The fertile Nile River Valley showcases millennia-old monuments including Giza’s vast Pyramids and enigmatic Sphinx, and the hieroglyph-lined Karnak Temple and Valley of the Kings tombs in Luxor.   These all offer a fascinating insight into one of the world’s most remarkable ancient civilisations, our understanding of which is still developing to this day.
The ancient pyramids are a short drive from the centre of Cairo, the capital city and a truly inspiring gateway to Africa. The Valley of the Kings and numerous great temples around Luxor, and the temples at Edfu and Kom Ombo are well worth visiting on the way down into the Nubian lands around Aswan.
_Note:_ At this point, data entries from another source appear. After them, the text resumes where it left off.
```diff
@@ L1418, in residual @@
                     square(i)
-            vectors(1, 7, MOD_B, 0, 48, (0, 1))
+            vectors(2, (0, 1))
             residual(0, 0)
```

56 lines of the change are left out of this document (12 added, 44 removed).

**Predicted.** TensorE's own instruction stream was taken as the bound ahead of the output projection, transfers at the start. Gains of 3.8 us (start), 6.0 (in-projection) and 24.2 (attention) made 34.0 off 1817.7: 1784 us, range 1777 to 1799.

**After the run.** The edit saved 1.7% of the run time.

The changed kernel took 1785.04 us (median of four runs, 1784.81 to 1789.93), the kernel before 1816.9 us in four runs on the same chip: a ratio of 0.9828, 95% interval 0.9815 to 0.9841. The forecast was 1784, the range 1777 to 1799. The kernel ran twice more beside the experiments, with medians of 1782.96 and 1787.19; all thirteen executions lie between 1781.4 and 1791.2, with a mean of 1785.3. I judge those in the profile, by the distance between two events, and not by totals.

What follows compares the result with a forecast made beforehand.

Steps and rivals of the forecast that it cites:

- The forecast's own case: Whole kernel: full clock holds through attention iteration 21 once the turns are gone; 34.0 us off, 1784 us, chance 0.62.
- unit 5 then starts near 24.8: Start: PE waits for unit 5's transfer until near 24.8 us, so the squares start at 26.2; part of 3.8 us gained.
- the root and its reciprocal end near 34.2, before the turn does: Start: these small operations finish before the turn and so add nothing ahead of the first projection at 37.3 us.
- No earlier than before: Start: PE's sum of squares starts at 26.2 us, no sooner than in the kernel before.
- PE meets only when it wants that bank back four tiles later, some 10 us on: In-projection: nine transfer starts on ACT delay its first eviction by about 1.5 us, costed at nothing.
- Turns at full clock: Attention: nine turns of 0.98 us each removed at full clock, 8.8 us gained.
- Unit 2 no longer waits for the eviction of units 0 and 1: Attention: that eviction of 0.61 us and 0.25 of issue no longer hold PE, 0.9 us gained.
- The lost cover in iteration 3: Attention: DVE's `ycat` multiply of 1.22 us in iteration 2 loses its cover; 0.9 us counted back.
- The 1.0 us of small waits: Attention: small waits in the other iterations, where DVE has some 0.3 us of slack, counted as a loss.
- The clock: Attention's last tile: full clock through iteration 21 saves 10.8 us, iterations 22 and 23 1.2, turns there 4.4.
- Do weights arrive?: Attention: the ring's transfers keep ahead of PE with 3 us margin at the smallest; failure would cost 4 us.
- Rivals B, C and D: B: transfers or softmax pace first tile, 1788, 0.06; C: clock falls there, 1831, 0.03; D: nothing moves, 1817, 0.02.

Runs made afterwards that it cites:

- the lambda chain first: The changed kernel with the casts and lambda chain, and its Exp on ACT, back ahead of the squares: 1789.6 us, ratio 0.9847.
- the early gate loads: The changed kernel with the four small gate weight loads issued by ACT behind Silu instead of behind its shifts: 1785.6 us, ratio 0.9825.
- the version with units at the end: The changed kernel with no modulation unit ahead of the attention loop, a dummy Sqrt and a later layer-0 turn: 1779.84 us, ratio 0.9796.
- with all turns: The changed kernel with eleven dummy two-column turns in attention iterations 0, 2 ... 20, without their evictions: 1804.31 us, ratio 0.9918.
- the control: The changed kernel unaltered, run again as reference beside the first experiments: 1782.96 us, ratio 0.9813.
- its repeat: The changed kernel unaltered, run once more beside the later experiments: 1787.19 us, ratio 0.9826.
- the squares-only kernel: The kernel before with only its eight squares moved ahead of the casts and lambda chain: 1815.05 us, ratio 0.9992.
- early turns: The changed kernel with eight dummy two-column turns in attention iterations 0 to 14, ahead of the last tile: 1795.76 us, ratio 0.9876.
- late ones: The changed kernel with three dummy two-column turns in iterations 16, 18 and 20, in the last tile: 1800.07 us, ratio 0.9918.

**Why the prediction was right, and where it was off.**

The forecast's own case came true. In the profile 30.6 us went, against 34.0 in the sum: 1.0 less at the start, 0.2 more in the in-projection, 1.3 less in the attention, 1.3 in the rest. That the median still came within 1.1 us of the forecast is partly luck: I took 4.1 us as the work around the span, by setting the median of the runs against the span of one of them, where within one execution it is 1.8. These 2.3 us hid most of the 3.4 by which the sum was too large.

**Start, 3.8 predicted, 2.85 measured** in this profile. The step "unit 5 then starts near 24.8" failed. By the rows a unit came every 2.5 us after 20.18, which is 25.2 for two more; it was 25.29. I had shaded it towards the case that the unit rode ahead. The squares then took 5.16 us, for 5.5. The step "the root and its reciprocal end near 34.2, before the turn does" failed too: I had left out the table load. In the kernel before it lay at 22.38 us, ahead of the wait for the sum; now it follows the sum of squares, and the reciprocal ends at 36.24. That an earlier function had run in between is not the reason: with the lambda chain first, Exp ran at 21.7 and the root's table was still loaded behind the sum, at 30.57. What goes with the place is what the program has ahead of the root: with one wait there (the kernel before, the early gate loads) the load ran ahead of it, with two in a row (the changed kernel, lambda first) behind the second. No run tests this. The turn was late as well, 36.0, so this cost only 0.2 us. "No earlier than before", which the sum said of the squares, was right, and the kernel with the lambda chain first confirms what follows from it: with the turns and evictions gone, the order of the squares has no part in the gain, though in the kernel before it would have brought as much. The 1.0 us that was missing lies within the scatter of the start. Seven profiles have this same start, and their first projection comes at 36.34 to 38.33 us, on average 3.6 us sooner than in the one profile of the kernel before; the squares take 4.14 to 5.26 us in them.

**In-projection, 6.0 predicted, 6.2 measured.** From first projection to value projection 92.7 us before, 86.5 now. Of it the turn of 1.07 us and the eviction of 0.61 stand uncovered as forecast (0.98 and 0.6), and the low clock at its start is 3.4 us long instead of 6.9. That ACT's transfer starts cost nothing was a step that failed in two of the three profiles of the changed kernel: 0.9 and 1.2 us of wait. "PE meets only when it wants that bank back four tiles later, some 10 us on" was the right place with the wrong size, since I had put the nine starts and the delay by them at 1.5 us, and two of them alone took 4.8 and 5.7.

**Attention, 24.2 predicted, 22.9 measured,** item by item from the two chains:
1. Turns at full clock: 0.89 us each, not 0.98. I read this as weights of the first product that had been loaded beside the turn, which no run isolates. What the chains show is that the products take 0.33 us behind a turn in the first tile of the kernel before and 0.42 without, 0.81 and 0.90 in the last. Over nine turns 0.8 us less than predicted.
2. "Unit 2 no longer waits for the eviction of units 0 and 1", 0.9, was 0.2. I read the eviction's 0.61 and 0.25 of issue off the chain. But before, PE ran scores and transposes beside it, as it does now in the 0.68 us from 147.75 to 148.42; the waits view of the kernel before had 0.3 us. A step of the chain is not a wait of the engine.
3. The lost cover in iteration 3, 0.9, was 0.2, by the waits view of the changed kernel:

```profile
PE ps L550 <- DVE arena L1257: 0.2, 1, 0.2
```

This southern town provides a quiet and scenic point from which to explore the World Heritage ‘Nubian Treasures’, between here and Abu Simbel

Egypt: some background

Egypt is in North Africa, flanked by Libya, Israel and Saudi Arabia.  Its population of 90 million people live mostly in the north of the country, around Cairo or near the banks of the River Nile. 
Most of the country is covered by the Sahara Desert and the Libyan Desert, but the desert areas are, understandably, sparsely inhabited.  As a result, Egypt’s urban areas (Cairo, Alexandria, Aswan) are very congested, but if you are prepared to make the journey out into the desert, you will find huge sand dunes, the occasional oasis, and a real wilderness experience.   
With its fascinating ancient history, Egypt is considered a cradle of civilization in terms of writing, agriculture and central government.  However, Egypt’s recent history has been more troubled, with on-and-off frosty relations with its neighbours, and internal political instability and unrest.
The UK Foreign and Commonwealth Office states that ‘Over 900,000 British nationals visit Egypt every year [although we suspect that this figure may be a little out of date]. Most visits are trouble-free.’  The areas to which the FCO advise against all but essential travel do not include the tourist areas along the Nile, including Luxor, Qina, Aswan, Abu Simbel and the Valley of the Kings.                                                                    

Egypt: getting around

The most popular way of seeing most of what Egypt has to offer is by a cruise down the Nile. You can hop off to take a tour or wander around a market, and then it’s back on board again for a consistent level of service. Cruises tend to start from Cairo or Luxor, a short flight from Cairo.  Alternatively you can explore the country by car, especially if you are heading out to the desert.

Egypt: where to stay

If you are in Cairo to see the pyramids then you should stay at Mena House, where the pyramids can be seen from your balcony. Luxurious, comfortable, quiet, and convenient, Mena House also has a hint of historical atmosphere of its own to allay any ‘Big Impersonal Hotel’ fears.  Although it is no longer run by Oberoi, we very much hope that nothing will change.

In Aswan, Old Cataract is our absolute favourite, with its unparalleled Nile-side location, elegant terraces, Agatha Christie suite and historic charm.
In Luxor, we recommend the Winter Palace. Yes, it is falling down, the curtains are threadbare and the service is distinctly idiosyncratic... but it is hugely historic, and brilliantly placed for exploring Luxor. We also enjoy the waterfront, the gardens and the pool.
And for cruising down the Nile, we love the Sanctuary Sun Boat. Most of the cruising options on the Nile are tacky and busy and we wouldn’t recommend them; by contrast, Sanctuary Sun Boat is small and comfortable and emits completely the right vibe, with a small pool, loungers and a library.